As far as where the tubes are placed, often they would have come in and had a pleural tap done by interventional radiology before there was a surgical consultation when they find loculations or the tap is positive. The sedation is typically Versed (Roche Laboratories, Burlington, NC) and fentanyl. When we were consulted and the patient did not have a tube already in place, we placed Thal-quick chest tubes on the floor with a sedation nurse, also Versed and fentanyl. When you place these tubes, where you put in the needle, the wire, the dilator, and then the tube, it is remarkable how quick and painless it is because really you just need enough sedation to inject a local anesthetic and then from there you are home free. I have done this in patients on the floor with no sedation and just local when they are old enough to understand what is going on. The problems that we did run into are when you want to get a sedation nurse to come to the bedside. They may say the patient is too tachypneic or they do not want to come in on a weekend, so we would transfer the patient down to the pediatric intensive care unit so that we could do the sedation ourselves.
Dr Donna Caniano (Columbus, Ohio): Shawn, I alsocongratulate you on a wonderful study. My question relates to the timing to determine treatment failure by fibrinolysis. How long do you wait? In the patients who then come to surgery, are the procedures longer because they have had fibrinolytic therapy? Do they have higher blood loss, and what is their length of stay?
Dr St Peter (response): Good points, both. In the patients that fail fibrinolysis, we really did not see that VATS was substantially more difficult. Their numbers are included in those, so the length of stay being equal between groups included the patients that failed.
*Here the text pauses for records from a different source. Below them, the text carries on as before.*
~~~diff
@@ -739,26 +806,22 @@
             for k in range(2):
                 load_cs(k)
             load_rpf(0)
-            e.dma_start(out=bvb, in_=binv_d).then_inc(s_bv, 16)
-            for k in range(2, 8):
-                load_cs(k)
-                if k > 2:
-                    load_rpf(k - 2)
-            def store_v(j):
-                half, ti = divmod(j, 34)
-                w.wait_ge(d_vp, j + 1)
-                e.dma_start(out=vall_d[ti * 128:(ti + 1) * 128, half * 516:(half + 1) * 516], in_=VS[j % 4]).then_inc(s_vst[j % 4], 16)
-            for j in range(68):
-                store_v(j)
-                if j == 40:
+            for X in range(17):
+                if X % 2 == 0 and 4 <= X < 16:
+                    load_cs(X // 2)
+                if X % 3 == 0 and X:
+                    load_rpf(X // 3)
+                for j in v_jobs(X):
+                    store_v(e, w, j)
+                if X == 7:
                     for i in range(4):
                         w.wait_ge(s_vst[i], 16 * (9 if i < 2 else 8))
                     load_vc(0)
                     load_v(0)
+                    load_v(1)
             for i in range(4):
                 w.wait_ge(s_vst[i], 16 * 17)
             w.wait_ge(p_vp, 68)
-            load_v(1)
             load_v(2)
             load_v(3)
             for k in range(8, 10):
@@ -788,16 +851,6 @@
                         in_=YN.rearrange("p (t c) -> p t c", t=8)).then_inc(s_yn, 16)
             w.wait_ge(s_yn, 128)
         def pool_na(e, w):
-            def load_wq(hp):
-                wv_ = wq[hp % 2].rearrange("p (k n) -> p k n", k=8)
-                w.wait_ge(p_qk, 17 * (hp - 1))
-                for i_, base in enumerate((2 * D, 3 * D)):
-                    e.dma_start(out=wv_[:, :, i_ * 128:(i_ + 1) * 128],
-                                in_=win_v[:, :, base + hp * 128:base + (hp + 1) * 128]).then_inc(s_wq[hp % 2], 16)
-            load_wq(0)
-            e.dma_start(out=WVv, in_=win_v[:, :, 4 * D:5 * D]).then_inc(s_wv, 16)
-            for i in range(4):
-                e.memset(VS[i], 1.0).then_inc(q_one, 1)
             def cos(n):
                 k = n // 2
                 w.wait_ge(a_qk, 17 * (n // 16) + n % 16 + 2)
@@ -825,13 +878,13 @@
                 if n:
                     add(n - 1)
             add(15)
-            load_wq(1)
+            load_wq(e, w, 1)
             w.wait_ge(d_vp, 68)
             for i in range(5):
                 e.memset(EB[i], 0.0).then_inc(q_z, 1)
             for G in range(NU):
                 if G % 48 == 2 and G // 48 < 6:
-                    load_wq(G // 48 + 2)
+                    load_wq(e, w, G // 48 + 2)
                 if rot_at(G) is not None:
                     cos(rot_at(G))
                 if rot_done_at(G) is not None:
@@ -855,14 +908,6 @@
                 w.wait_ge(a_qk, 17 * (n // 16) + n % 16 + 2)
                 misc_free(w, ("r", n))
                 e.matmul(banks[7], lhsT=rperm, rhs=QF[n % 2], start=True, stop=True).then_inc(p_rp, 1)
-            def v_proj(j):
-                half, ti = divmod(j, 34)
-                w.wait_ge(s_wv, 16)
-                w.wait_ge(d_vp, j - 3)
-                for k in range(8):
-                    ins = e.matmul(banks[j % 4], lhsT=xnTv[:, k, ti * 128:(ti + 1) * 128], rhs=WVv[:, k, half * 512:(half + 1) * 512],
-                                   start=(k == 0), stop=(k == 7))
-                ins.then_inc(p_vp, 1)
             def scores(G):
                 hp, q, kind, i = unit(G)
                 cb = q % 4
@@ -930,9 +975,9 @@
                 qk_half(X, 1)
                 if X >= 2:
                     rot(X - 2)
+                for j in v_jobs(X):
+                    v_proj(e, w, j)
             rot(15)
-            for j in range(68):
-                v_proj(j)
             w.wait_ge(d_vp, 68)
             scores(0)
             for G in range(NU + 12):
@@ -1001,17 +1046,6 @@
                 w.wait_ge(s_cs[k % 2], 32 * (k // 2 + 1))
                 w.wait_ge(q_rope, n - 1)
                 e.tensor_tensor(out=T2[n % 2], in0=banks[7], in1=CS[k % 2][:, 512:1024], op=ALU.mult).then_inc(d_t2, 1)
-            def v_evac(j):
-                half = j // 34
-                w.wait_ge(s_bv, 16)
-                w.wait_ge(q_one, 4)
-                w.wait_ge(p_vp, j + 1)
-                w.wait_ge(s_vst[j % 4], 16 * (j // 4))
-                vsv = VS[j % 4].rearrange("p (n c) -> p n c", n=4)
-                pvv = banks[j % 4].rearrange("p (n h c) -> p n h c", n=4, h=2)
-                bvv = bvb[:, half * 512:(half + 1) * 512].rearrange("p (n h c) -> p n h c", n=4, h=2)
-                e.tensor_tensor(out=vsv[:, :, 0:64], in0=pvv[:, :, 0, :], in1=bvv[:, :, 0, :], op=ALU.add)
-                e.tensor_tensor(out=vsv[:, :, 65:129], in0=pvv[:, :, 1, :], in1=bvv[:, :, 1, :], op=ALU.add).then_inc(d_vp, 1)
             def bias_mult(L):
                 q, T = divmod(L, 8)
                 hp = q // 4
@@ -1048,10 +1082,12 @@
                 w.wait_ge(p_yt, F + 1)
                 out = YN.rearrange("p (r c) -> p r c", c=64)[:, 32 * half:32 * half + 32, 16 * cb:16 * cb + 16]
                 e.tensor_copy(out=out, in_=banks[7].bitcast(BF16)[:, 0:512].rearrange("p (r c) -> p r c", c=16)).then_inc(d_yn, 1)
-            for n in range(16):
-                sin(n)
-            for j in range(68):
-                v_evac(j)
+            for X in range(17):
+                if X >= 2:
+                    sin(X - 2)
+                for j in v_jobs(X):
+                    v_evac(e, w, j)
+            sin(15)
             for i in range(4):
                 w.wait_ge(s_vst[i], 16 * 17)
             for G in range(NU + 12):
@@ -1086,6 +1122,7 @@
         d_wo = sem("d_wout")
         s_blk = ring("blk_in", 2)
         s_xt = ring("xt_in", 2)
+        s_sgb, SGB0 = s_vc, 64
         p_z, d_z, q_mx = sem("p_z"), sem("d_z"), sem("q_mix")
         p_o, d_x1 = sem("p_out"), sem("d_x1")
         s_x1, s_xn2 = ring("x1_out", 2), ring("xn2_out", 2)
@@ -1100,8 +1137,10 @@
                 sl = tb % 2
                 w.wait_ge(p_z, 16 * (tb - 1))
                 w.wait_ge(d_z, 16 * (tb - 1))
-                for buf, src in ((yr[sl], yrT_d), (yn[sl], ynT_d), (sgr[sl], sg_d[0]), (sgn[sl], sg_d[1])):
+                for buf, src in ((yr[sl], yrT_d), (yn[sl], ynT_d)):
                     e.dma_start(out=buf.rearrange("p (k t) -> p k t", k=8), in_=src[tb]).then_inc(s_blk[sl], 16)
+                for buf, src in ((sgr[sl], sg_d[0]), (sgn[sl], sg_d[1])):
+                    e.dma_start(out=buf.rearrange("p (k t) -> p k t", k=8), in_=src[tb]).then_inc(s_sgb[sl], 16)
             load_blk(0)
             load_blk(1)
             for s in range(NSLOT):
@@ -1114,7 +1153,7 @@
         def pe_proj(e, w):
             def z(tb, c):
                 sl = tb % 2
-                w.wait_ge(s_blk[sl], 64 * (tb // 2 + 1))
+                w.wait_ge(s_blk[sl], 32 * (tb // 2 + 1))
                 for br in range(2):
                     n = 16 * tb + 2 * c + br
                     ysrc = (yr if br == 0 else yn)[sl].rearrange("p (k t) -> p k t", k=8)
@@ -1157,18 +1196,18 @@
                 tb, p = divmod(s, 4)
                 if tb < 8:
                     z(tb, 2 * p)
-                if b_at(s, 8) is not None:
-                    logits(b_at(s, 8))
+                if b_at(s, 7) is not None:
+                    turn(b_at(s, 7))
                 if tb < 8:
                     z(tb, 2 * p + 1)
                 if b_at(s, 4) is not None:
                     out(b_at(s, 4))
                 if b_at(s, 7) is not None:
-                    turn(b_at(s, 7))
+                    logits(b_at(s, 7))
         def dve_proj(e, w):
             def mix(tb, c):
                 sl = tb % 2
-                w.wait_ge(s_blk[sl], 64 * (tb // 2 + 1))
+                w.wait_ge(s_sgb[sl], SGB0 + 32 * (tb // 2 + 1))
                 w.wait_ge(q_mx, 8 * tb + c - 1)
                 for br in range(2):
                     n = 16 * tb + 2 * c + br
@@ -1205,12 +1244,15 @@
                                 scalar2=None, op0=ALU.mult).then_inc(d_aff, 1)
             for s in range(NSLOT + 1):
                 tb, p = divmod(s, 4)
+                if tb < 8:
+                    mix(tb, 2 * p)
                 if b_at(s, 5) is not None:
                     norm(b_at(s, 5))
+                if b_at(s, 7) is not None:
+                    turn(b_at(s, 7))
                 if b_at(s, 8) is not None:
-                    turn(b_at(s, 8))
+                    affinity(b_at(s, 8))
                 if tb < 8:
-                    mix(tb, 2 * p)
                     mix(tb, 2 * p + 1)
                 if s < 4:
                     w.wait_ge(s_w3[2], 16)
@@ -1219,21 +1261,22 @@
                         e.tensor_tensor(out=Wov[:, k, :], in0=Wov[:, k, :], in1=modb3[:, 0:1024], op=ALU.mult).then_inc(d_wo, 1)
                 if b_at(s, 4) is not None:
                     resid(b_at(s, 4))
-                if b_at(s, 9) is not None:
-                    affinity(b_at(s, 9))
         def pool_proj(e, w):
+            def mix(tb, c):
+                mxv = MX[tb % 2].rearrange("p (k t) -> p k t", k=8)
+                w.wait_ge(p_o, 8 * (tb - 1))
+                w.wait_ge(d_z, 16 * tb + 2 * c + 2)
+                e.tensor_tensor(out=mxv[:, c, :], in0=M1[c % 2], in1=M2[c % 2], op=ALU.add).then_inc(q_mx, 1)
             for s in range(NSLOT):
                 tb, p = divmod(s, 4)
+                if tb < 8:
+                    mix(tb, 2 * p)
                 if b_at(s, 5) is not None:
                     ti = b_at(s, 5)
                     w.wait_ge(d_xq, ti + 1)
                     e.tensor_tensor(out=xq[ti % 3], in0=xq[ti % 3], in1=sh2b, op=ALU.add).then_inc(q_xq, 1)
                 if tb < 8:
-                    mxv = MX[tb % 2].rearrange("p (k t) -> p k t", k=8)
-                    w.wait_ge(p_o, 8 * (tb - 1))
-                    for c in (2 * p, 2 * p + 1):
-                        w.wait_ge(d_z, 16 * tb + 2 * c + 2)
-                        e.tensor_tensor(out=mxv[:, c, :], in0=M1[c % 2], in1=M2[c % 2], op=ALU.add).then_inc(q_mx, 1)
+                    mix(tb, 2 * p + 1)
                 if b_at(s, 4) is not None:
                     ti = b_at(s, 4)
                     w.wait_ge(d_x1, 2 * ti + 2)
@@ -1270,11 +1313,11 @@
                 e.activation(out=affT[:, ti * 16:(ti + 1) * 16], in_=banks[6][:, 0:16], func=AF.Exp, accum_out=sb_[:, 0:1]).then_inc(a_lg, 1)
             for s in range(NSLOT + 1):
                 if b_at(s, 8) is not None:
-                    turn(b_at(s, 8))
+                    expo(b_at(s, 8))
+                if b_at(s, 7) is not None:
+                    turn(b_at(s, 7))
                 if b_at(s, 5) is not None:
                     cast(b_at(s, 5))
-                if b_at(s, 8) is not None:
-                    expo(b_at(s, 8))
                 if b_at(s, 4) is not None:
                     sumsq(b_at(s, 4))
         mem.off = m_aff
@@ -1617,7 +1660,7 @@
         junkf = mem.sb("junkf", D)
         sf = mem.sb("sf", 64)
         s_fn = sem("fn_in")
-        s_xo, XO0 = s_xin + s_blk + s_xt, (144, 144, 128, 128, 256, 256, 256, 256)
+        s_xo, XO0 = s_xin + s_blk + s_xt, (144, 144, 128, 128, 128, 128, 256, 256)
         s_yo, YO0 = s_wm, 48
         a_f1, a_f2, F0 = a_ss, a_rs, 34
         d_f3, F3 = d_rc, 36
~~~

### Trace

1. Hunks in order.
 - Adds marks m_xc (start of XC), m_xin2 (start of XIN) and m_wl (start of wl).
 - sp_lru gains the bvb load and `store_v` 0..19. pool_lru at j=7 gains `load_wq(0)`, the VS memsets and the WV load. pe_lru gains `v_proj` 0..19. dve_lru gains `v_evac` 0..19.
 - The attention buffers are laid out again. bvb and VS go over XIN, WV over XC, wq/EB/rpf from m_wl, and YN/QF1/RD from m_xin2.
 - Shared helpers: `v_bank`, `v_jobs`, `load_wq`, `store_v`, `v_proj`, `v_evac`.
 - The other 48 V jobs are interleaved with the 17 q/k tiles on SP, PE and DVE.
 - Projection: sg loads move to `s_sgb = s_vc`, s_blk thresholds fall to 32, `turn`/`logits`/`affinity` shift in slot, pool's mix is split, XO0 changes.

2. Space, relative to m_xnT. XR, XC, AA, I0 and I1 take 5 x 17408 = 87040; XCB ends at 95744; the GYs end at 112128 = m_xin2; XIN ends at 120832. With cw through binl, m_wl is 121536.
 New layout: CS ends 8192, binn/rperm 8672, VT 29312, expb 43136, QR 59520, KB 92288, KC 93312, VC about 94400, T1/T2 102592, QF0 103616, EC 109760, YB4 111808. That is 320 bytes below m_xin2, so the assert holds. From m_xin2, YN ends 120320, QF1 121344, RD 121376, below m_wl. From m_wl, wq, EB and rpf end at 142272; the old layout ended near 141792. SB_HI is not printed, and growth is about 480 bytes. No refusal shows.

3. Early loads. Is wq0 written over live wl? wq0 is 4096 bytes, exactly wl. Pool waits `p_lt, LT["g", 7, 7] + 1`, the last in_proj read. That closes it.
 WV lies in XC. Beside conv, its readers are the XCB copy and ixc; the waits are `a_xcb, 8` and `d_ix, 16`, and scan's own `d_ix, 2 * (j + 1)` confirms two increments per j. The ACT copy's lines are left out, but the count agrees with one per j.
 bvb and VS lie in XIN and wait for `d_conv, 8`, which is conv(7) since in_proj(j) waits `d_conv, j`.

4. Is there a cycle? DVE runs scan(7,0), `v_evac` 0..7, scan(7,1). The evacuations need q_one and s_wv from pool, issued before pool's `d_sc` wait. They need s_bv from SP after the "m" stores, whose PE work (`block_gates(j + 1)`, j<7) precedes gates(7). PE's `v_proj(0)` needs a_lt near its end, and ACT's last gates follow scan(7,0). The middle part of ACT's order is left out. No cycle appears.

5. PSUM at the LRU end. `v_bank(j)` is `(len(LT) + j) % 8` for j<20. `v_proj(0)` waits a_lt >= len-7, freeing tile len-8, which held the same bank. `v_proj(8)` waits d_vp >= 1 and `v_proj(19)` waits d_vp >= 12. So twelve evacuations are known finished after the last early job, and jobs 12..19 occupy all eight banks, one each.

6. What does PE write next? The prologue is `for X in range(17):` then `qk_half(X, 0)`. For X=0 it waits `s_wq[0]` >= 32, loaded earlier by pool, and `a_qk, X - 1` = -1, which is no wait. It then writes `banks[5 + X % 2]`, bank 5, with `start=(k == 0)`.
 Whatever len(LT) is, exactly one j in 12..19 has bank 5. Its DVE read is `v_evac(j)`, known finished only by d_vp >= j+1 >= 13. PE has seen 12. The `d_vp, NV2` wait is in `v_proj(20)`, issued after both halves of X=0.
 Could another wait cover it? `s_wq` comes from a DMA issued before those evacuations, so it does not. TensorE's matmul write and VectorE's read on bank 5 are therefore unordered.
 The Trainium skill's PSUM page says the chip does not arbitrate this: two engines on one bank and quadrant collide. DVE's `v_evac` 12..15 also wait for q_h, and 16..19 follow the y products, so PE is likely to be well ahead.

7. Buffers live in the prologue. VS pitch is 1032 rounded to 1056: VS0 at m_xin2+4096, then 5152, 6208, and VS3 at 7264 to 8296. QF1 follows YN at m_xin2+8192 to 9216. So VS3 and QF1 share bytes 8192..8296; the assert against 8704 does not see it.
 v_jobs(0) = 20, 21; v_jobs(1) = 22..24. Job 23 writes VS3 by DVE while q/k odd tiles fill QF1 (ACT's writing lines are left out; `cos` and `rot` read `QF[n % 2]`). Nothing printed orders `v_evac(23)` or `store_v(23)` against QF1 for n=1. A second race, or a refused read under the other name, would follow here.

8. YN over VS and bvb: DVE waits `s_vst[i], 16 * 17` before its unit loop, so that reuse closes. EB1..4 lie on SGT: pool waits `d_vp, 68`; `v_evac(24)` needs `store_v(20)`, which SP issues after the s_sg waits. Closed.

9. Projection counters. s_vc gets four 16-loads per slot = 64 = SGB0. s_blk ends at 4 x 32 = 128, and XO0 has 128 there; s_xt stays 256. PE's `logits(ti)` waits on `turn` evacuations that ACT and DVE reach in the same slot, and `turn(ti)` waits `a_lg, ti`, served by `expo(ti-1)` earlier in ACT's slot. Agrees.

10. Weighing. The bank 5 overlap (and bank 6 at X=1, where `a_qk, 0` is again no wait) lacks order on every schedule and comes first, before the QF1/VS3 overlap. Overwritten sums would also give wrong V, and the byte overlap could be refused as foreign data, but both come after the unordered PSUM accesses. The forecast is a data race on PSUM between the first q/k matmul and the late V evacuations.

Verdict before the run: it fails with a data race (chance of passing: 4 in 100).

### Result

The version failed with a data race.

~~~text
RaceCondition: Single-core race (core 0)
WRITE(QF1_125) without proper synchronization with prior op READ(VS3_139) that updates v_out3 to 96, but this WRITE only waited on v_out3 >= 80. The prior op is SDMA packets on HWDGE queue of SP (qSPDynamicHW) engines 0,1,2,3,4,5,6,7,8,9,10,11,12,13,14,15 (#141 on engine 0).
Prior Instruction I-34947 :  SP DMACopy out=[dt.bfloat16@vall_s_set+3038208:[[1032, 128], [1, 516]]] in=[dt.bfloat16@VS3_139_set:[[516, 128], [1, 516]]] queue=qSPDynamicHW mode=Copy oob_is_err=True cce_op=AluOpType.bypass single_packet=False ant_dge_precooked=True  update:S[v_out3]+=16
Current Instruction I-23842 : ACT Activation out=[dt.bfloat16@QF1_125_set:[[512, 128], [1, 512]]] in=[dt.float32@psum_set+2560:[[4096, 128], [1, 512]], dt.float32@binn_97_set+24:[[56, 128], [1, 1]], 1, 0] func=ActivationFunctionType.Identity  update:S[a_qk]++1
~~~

The failure is difficult to define. The Great Ormond Street study used 4 days of a fever over 38, and we felt that was a little too strict because it is a clinically ambiguous situation. What we do, as that last algorithm shows, is once the drainage has decreased to where you are effectively meeting chest tube removal criteria, then that tube drainage with the fibrinolysis has done all it can do. You are ready to take out the tube, and so if there is still persistent disease in the pleural space that you have not treated with the fibrinolysis, then the patient should go to VATS if they are still symptomatic. In the patient that has clinical resolution, then the tube comes out and there is nothing to worry about. We need evidence of ongoing pleural space disease with a chest tube that is no longer draining.
Presented at the 39th annual meeting of the American Pediatric Surgical Association, Phoenix, AZ, May 27-June 1, 2008.